I would like to extend the direct_url.json spec, clarifying that the url field must contain a url: pypa/packaging.python.org#1506. The motivation is that we have encountered non-url url entries (astral-sh/uv#1744).
Relatedly, would it make sense to write a json schem for direct_url.json? A machine readable spec would allow tooling to generate types and would simplify verification.
@pradyunsg was BDFL-delegate on that PEP, but I can confirm that this seems like a reasonable change and I’d be happy for it to be done as a text-only change to the spec. I don’t think we need a PEP for something like this.

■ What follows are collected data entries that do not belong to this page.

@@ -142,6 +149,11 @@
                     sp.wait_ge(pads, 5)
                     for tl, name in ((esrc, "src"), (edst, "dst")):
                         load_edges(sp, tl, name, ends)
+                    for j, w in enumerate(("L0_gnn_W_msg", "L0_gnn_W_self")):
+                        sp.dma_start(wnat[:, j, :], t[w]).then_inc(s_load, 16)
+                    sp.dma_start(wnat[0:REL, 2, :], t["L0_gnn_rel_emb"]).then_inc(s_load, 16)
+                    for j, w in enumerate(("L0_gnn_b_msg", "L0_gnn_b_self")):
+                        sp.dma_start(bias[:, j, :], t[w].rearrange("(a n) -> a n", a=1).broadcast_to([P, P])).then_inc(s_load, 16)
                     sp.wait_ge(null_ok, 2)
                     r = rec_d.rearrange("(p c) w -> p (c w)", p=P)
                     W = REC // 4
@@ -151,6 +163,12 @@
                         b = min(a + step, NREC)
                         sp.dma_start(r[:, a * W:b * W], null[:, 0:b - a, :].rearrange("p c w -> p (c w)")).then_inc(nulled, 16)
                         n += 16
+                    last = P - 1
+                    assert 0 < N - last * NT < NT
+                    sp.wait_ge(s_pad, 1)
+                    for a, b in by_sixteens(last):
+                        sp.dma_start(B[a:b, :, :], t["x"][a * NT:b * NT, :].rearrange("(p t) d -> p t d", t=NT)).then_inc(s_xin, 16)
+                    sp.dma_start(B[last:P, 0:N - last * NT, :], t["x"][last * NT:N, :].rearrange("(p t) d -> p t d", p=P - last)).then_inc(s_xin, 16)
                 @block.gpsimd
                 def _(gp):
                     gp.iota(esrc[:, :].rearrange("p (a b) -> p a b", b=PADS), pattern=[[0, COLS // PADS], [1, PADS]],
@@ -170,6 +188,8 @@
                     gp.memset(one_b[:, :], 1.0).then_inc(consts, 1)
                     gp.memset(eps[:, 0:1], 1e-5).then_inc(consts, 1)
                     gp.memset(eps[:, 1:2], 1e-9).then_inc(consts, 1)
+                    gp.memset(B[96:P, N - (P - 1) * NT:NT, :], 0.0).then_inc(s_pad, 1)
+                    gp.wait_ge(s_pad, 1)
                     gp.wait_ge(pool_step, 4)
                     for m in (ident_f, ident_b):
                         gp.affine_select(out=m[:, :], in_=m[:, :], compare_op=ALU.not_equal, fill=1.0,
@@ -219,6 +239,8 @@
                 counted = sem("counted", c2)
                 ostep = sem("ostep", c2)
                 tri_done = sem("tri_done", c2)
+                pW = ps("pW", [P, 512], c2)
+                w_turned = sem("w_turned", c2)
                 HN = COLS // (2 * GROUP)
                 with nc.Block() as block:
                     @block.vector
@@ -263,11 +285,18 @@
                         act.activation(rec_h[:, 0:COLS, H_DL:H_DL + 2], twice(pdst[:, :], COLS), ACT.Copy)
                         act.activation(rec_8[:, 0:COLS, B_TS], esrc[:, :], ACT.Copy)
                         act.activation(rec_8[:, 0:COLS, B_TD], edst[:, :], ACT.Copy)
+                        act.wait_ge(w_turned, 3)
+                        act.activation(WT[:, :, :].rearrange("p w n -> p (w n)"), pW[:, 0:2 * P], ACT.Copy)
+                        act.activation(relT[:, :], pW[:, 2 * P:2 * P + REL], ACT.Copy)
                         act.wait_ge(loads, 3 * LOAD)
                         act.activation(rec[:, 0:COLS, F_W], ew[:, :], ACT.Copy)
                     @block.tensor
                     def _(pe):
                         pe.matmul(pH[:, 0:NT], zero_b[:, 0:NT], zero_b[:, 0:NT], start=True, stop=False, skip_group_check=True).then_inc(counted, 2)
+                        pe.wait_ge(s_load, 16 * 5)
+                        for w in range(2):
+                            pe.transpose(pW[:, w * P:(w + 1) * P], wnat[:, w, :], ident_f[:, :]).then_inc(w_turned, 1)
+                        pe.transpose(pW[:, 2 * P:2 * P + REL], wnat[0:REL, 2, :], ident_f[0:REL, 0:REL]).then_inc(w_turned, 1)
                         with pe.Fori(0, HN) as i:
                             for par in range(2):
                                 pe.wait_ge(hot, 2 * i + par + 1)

The linked issue does demonstrate that this is happening “in the wild”, though, so I think the spec probably needs to take that into account, and say something like “producers of this file must use a valid URL, but consumers must be prepared to encounter arbitrary text in the field”. We should also confirm that poetry are happy with the spec change, and are willing to update their code.
My hope was that this would get fixed in poetry (python-poetry/poetry#8999) so that in the future can consumers can assume that the field indeed contains a url.
That’s reasonable, all I was trying to say was that “be lenient in what you consume” applies here. People can always have non-compliant data (if only by manually editing it), but in this case the change of spec could be the reason, so let’s acknowledge that. I don’t want to make it a big deal, though, so sorry if it seems like I am.
Could we include that schema in Direct URL Data Structure - Python Packaging User Guide? At least for me it’s easier to clear ambiguities with a schema and it allows everyone who has to interact with these files to generate typing for their deserialization library of choice.